As always, we would like to thank our community for their feedback, questions, and feature requests.
New Features
- Introducing BertForSequenceClassification annotator. BertForSequenceClassification can load BERT Models with a sequence classification/regression head on top (a linear layer on top of the pooled output) e.g. for multi-class document classification tasks. This annotator is compatible with all the models trained/fine-tuned by using BertForSequenceClassification (PyTorch) or TFBertForSequenceClassification (TensorFlow) in HuggingFace 🤗
- New support for Comet.ml in Spark NLP to build better models faster.
Comet enables data scientists and teams to track, compare, explain and optimize experiments and models across the model’s entire lifecycle.

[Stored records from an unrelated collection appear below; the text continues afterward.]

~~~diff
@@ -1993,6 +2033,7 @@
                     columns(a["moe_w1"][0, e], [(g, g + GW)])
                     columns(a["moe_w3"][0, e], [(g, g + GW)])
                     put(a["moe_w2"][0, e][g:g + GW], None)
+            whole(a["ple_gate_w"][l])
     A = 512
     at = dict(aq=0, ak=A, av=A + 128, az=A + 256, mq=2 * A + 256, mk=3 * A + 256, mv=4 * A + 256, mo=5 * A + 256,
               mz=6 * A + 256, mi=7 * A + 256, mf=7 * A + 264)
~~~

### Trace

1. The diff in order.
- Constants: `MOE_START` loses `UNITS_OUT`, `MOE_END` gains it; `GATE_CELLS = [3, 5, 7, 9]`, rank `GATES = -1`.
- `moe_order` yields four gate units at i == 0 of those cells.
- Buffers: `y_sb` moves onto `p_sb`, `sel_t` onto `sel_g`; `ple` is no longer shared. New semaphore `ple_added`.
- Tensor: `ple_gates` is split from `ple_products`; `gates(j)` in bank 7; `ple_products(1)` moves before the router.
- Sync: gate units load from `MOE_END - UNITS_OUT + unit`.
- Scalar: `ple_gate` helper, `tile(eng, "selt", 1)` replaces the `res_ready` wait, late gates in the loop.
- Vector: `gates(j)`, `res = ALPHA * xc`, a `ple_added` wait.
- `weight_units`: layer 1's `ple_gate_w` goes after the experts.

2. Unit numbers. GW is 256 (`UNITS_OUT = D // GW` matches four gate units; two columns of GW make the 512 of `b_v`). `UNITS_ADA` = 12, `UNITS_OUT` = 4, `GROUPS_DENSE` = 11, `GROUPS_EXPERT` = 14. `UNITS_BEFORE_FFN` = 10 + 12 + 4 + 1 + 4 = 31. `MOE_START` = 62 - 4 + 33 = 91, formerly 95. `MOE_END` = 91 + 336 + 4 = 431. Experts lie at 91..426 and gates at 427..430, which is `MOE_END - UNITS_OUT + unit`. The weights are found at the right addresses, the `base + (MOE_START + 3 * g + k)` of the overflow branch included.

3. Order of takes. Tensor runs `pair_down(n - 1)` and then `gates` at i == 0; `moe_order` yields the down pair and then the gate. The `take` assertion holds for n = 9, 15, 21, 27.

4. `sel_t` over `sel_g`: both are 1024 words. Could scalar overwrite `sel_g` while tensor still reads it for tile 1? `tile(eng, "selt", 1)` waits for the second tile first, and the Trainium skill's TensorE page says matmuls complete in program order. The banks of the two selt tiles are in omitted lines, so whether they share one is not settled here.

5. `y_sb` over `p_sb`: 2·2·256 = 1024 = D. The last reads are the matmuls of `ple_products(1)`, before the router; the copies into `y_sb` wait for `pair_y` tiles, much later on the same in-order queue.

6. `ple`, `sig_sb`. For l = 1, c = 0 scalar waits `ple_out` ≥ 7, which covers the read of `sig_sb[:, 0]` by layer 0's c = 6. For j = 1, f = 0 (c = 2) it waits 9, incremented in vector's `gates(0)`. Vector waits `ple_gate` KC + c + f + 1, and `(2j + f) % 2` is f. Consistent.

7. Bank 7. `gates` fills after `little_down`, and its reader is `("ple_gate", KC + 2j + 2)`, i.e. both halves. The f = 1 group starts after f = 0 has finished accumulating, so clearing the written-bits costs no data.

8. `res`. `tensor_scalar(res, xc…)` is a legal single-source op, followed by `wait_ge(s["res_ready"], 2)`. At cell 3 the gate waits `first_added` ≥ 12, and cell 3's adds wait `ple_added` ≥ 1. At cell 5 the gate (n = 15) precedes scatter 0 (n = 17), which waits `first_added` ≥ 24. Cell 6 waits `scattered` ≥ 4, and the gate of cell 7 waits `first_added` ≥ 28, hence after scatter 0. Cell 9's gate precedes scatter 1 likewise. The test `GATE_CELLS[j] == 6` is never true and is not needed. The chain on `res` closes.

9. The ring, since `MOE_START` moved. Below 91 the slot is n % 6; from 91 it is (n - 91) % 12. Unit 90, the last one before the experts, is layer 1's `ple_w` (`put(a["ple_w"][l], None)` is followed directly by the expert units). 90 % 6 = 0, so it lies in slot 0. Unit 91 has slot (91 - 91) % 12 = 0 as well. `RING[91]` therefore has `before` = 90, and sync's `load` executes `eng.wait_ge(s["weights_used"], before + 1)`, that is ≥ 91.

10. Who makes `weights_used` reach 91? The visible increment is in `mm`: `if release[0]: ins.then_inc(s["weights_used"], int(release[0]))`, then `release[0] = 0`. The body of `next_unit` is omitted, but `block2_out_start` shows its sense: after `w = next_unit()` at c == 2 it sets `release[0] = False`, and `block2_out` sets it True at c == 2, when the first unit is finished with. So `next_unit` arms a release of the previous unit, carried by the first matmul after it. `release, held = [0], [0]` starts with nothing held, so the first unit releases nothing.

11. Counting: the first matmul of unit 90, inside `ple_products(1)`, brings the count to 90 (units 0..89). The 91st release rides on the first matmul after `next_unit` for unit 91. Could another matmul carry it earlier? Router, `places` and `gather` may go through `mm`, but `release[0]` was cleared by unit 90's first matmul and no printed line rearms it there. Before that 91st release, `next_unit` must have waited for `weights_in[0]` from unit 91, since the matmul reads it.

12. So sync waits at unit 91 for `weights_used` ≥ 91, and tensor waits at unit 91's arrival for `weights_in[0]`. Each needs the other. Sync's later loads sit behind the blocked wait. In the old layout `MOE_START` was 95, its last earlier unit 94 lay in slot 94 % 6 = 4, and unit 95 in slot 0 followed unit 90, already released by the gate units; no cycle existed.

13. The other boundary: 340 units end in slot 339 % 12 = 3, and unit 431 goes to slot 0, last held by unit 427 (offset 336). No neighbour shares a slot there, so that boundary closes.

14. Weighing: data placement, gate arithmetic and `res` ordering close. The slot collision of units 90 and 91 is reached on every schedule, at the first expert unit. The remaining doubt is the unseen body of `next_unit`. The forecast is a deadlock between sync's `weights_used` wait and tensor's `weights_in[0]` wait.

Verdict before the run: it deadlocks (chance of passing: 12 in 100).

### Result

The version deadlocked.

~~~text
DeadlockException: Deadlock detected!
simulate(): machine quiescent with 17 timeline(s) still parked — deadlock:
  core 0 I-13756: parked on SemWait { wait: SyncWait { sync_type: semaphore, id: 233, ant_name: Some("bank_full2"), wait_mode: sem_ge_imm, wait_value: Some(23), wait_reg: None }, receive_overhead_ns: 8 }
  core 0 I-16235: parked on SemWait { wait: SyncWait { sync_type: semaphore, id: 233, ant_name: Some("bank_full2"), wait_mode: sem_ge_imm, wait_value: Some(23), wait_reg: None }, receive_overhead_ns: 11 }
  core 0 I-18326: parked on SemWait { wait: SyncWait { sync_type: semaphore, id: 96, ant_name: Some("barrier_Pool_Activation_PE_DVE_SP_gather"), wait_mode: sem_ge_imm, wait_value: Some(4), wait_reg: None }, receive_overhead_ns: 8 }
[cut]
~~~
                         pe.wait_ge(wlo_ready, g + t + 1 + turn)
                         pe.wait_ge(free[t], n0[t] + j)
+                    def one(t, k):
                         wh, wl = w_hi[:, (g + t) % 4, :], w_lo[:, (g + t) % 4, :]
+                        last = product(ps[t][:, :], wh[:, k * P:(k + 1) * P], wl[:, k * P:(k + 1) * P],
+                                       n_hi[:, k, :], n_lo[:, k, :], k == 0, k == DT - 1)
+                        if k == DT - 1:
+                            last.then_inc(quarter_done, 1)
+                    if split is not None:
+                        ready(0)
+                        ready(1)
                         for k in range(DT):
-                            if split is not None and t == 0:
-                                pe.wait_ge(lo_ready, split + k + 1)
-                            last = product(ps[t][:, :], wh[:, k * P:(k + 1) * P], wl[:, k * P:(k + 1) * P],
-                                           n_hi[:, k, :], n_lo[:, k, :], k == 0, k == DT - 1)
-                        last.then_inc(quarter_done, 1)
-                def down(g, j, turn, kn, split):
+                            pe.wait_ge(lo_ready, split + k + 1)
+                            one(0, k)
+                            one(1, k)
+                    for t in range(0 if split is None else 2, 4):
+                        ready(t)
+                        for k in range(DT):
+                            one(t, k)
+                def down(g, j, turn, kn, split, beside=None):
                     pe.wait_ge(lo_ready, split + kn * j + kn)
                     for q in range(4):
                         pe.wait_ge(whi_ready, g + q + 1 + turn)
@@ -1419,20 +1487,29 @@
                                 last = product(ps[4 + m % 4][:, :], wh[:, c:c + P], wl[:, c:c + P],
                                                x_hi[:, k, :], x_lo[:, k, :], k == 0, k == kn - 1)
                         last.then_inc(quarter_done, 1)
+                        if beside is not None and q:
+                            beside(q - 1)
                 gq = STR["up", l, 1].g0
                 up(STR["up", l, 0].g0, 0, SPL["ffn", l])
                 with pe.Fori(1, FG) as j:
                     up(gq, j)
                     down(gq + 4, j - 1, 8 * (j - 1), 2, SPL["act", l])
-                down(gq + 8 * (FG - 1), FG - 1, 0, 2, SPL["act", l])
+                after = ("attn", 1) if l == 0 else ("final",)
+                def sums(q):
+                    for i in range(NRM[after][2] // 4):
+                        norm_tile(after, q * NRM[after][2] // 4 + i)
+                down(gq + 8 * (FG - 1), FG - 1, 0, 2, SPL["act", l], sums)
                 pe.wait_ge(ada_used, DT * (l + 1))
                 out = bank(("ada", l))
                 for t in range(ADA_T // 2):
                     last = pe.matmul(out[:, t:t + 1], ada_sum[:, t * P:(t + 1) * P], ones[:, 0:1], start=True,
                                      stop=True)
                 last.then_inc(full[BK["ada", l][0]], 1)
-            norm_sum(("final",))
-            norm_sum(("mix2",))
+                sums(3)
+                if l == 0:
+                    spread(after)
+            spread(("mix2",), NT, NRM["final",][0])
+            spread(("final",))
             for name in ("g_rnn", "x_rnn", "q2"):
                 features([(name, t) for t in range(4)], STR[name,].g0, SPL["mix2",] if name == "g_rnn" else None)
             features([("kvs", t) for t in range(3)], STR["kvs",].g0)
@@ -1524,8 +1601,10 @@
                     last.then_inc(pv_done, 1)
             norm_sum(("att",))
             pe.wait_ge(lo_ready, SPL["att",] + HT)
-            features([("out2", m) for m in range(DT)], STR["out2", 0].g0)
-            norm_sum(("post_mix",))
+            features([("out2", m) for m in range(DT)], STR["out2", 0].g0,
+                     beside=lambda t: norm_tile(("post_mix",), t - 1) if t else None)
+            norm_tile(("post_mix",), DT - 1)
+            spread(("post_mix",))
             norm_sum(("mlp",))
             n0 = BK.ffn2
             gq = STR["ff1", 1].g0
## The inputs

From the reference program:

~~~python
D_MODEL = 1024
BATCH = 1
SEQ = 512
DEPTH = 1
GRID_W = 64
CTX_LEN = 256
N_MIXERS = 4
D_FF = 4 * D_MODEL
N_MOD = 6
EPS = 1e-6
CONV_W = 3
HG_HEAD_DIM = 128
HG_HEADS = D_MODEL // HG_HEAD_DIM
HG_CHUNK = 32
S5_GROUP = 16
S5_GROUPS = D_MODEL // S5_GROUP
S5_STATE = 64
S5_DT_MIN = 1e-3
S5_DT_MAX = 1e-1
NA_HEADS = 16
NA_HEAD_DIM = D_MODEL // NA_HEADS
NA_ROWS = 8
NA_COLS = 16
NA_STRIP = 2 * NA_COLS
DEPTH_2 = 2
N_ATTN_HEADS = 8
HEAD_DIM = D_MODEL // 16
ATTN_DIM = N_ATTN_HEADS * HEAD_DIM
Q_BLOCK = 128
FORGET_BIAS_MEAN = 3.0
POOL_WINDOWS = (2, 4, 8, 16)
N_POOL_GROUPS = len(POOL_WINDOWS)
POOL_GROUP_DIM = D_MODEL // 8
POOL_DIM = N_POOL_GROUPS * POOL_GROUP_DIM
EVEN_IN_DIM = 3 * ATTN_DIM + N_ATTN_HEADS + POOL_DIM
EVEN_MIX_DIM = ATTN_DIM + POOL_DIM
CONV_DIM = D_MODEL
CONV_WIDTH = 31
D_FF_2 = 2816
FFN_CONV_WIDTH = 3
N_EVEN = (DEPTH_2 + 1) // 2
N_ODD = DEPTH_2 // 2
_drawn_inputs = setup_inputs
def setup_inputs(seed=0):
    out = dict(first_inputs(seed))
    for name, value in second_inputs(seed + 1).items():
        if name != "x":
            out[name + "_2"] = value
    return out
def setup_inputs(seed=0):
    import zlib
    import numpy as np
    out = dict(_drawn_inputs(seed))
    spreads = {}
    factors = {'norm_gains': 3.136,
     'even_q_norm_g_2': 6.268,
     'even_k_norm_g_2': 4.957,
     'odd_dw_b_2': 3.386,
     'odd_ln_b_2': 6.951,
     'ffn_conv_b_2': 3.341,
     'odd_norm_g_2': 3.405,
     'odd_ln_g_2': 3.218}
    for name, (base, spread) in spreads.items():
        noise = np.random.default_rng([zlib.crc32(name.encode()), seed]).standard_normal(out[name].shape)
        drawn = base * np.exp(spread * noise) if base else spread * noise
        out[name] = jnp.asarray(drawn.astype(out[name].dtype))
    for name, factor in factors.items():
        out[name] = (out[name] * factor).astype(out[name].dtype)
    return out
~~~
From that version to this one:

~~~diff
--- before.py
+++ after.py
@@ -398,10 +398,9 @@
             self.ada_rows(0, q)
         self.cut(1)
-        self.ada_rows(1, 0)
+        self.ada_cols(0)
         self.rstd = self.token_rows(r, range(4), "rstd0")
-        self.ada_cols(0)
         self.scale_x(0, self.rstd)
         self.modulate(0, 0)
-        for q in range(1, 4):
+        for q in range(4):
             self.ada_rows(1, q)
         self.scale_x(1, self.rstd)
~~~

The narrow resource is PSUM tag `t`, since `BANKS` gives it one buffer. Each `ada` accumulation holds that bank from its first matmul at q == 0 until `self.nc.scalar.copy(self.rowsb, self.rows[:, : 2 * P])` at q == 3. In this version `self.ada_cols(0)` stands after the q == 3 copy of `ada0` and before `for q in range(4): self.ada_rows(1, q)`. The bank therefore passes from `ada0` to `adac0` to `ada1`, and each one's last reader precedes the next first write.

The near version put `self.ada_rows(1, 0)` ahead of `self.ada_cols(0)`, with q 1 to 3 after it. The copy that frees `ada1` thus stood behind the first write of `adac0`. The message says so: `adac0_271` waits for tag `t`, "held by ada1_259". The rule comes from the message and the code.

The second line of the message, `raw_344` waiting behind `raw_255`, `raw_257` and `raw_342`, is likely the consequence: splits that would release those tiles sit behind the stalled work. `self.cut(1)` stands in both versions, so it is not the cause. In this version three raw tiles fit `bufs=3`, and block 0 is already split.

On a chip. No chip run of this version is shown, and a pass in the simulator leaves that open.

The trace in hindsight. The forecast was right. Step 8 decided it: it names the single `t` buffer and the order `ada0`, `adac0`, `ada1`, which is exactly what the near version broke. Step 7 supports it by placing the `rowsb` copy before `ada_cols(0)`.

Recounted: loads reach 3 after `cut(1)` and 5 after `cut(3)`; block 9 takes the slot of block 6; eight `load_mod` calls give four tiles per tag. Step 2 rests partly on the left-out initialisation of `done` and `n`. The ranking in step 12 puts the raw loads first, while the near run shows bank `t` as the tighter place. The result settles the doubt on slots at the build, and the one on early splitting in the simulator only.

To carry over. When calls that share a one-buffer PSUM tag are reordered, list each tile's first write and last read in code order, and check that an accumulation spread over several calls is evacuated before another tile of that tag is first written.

From training to production. With just two lines of code, you can start building better models today.
Comet SparkNLP Integration Notebook
Bug Fixes and Enhancements
- Fix a missing batchSize param in NerDLModel that degraded GPU performance by not allowing users to change the default batchSize
- Fix NerDLApproach logs format on Databricks
- Fix EntityRulerApproach name from import
- Fix missing EntityRulerModel in ResourceDownloader
- Faster Colab setup script for pyspark 3.0.x and 3.1.x on Java 11
Models
New state-of-the-art fine-tuned BERT models for Sequence Classification in English, French, German, Spanish, Japanese, Turkish, Russian, and multilingual languages.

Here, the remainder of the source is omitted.